Pelayan datang membawa pesanan si lelaki kurus itu, korek diambil dari saku
lelaki itu, sebungkus rokok kretek 234 ditaruh diatas meja dia hirup berbarengan
dengan uap kopi yang masih panas. Sesekali si remaja putri itu terus menyeka
air matanya yang terus meleleh seperti lelahan gunung Everest yang terkena
dampak perubahan iklim karena tangan-tangan manusia yang membuang sampah
sembarangan dan menebang pohon sesuka hati.

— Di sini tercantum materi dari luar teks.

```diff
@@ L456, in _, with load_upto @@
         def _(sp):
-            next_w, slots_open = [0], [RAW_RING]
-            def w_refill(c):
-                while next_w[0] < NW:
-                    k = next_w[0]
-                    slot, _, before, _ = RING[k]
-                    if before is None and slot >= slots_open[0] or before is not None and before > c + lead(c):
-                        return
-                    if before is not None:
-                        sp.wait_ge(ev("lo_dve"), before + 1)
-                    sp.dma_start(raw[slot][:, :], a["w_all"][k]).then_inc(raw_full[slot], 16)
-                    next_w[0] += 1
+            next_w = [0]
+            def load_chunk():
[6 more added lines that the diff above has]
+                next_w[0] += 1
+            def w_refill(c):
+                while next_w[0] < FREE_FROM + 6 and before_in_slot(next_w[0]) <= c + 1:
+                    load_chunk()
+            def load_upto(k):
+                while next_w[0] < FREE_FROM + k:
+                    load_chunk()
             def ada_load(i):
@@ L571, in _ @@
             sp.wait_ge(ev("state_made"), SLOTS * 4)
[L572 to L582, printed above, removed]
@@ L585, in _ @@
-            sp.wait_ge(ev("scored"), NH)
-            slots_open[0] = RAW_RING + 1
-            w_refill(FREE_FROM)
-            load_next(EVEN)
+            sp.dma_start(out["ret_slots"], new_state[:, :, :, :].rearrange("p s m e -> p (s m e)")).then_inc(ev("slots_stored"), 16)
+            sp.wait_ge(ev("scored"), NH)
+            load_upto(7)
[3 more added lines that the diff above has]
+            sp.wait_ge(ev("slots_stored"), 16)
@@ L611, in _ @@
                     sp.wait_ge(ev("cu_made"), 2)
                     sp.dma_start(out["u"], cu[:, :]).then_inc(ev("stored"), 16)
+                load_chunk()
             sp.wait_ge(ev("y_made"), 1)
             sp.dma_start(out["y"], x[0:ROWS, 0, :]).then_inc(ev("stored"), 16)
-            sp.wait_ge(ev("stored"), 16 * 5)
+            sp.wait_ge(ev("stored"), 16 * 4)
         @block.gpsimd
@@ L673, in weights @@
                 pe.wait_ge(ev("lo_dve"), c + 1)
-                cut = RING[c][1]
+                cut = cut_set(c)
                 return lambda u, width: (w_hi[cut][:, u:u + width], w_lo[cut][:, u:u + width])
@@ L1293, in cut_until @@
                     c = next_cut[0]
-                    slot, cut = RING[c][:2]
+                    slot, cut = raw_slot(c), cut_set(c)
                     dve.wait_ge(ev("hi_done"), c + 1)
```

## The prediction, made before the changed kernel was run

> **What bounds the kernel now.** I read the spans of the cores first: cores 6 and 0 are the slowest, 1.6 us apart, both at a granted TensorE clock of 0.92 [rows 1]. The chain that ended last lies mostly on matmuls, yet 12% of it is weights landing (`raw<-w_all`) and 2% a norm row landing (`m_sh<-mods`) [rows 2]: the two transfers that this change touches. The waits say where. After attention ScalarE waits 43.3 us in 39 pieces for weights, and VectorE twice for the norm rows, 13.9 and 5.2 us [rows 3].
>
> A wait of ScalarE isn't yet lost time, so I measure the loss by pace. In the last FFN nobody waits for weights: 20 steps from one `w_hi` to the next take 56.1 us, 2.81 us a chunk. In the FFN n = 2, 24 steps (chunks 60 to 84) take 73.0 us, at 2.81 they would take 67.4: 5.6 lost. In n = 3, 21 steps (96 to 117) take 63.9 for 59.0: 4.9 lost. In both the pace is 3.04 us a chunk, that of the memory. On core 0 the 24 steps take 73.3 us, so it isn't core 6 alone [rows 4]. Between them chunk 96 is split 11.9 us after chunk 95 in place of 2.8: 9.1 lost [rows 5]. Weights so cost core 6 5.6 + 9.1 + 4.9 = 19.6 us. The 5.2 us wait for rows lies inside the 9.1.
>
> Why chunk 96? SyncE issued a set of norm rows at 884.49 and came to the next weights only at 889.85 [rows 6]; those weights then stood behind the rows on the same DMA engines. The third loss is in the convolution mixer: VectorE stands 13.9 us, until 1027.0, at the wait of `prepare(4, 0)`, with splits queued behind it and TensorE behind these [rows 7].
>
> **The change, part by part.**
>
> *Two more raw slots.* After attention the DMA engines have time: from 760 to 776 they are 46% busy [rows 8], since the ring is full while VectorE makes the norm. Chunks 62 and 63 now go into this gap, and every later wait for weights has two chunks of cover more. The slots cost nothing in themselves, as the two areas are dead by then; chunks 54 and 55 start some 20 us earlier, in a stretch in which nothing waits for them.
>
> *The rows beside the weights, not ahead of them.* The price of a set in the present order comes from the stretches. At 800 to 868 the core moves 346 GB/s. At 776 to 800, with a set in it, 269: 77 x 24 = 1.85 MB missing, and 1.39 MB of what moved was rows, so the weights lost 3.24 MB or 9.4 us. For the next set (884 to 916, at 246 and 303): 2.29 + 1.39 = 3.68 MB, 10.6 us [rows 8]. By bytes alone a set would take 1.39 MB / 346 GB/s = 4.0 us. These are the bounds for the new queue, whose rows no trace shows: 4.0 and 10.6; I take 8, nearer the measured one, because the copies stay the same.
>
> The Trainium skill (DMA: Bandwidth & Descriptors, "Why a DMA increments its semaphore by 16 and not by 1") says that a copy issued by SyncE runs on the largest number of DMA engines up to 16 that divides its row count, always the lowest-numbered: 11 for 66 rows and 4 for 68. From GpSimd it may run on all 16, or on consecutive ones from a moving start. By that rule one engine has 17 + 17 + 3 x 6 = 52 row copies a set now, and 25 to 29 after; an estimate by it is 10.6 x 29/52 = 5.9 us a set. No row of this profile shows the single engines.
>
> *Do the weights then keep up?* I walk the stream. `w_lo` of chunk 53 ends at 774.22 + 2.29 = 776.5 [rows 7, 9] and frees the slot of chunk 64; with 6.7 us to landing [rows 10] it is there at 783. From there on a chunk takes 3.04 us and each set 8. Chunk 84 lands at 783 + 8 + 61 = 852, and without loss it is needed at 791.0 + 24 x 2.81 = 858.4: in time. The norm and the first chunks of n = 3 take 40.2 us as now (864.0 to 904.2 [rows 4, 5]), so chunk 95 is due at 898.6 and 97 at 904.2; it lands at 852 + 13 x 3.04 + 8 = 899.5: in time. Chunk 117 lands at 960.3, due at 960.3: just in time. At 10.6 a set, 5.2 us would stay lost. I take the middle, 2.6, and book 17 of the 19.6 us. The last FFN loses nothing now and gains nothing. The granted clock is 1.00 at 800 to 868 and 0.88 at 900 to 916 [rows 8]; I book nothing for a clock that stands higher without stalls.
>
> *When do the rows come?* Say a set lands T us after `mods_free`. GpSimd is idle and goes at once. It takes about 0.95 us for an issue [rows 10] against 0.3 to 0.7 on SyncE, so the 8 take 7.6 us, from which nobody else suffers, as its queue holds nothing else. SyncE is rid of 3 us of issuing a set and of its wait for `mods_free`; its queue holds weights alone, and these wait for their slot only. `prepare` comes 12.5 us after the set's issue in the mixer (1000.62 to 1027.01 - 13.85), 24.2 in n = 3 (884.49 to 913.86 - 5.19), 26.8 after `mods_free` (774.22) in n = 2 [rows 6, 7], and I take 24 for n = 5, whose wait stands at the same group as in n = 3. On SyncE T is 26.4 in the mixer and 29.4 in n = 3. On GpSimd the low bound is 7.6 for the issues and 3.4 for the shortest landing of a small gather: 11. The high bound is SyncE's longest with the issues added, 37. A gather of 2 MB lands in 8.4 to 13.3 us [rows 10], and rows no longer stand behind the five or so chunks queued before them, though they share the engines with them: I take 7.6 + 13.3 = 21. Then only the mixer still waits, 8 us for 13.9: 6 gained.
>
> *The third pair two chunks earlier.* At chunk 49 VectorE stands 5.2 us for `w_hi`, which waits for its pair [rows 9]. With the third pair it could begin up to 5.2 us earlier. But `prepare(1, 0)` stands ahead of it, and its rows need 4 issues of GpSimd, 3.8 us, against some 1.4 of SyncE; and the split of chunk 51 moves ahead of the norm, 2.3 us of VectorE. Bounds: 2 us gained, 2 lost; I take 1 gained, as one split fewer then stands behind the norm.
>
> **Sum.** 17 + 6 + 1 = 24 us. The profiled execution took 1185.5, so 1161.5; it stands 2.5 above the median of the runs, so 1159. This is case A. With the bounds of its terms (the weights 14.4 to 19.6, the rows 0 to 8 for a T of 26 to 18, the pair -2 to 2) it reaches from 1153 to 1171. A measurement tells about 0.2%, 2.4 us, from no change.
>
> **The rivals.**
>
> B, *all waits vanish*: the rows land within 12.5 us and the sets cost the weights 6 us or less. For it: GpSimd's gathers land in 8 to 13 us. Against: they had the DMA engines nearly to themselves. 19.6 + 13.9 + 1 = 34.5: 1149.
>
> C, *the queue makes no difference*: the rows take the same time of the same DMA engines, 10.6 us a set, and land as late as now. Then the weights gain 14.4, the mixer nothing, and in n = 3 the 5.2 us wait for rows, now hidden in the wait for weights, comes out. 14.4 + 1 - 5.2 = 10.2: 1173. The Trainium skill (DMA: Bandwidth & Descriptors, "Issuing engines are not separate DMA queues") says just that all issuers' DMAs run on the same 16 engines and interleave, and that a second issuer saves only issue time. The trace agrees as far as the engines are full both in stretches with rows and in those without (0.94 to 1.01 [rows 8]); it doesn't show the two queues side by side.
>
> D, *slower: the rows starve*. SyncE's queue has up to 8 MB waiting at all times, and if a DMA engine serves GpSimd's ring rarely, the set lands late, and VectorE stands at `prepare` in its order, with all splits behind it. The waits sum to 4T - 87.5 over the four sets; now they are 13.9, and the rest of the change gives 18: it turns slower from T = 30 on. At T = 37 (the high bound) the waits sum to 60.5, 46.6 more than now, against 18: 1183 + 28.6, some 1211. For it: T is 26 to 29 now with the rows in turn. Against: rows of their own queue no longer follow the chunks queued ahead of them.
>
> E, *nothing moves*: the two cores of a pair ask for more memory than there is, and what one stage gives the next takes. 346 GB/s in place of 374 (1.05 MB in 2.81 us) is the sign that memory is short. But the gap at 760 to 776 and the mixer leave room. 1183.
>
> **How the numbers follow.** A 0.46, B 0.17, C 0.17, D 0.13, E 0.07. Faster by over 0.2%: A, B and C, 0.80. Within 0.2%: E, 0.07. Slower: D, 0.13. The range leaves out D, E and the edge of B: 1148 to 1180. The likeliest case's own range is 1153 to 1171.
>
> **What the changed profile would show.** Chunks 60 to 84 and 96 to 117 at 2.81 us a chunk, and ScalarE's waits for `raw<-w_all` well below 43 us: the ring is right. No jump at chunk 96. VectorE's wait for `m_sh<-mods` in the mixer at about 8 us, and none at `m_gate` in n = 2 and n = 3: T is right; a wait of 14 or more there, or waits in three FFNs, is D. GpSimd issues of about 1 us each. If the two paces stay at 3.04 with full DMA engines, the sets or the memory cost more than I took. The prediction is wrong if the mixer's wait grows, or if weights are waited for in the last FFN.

Tanpa tisue si remaja putri itu
terus menatap si lelaki kurus itu dengan tatapan sayu penuh harap, si lelaki
kurus itu terus menghisap kreteknya dan mereka berdua tanpa mengeluarkan sepatah
katapun. Suasana warung kopi pinggir jalan ini terasa sepi dan malam semakin larut,
disudut warung masih terlihat penggemar COC terus memainkan strateginya sambil
sesekali melihat adegan sinetron yang dipertontonkan oleh muda-mudi yang sedang
menangis tersedu-sedu dan si lelaki kurus itu terus menghisap rokok hingga rokok
baru berganti karena batas aman rokok sudah habis. Malam itu penulis yang
berada di meja ke satu baris pertama sesekali melihat ada kegundahan yang
mendalam yang dirasakan si remaja putri itu, dia terus meneteskan air matanya
meskipun mereka berdua diam membisu tanpa galak canda apalagi puisi-puisi indah.
Lilin Harapan Tentang puisi teringat Sayap-sayap Patah
karya Kahlil Gibran :
Wahai Langit
Tanyakan pada-Nya
Mengapa dia menciptakan sekeping hati ini
Begitu rapuh dan mudah terluka..
Begitu kuat dan kokoh
Saat berselimut cinta dan asa...
Mengapa dia menciptakan rasa sayang dan rindu
Didalam hati ini..
Mengisi kekosongan di dalamnya
Menyisakan kegelisahan akan sosok sang
kekasih
Menimbulkan segudang tanya
Menghimpun berjuta asa
Memberikan semangat..
Juga meninggalkan kepedihan yang tak terkira
Mengapa dia menciptakan kegelisahan dalam
relung jiwa
Menghimpit bayangan
Menyesakkan dada
Tak berdaya melawan gejolak yang menerpa ...
Wahai ilalang ...
Pernah kan kau merasakan rasa yang begitu
menyiksa ini
Mengapa kau hanya diam
Katakan padaku
Sebuah kata yang bisa meredam gejolak hati
ini..
Sesuatu yang dibutuhkan raga ini ..
Sebagai pengobat tuk rasa sakit yang tak
terkendai
Desiran angin membuat berisik dirimu
Seolah ada sesuatu yang kau ucapkan padaku
Aku tak tahu apa maksudmu
Hanya menduga....
Puisi sayap-sayap patah ini sebenarnya
panjang sekali, penulis coba mengambil sebagian dari apa yang dicatatkan oleh
Kahlil Gibran atas luka yang sedang dialami. Malam itu beberapa pengunjung
(baca:warkop) satu-satu beranjak meninggalkan tempat duduknya dan memutuskan
koneksi internetnya. Si kurus “jangkung” dan si remaja putri itu terus berdiam
diri membisu, apa yang terjadi dengan mereka atas kegalauan dan kegelisahan
yang dirasakan hanya Tuhan dan mereka berdua yang TAHU. Sampai waktu
menunjukkan pukul 23.00 Waktu Indonesia Barat, Si kurus “jangkung” ternyata terus berlindung dibalik rasa pahit KOPI dan ASAP KRETEK.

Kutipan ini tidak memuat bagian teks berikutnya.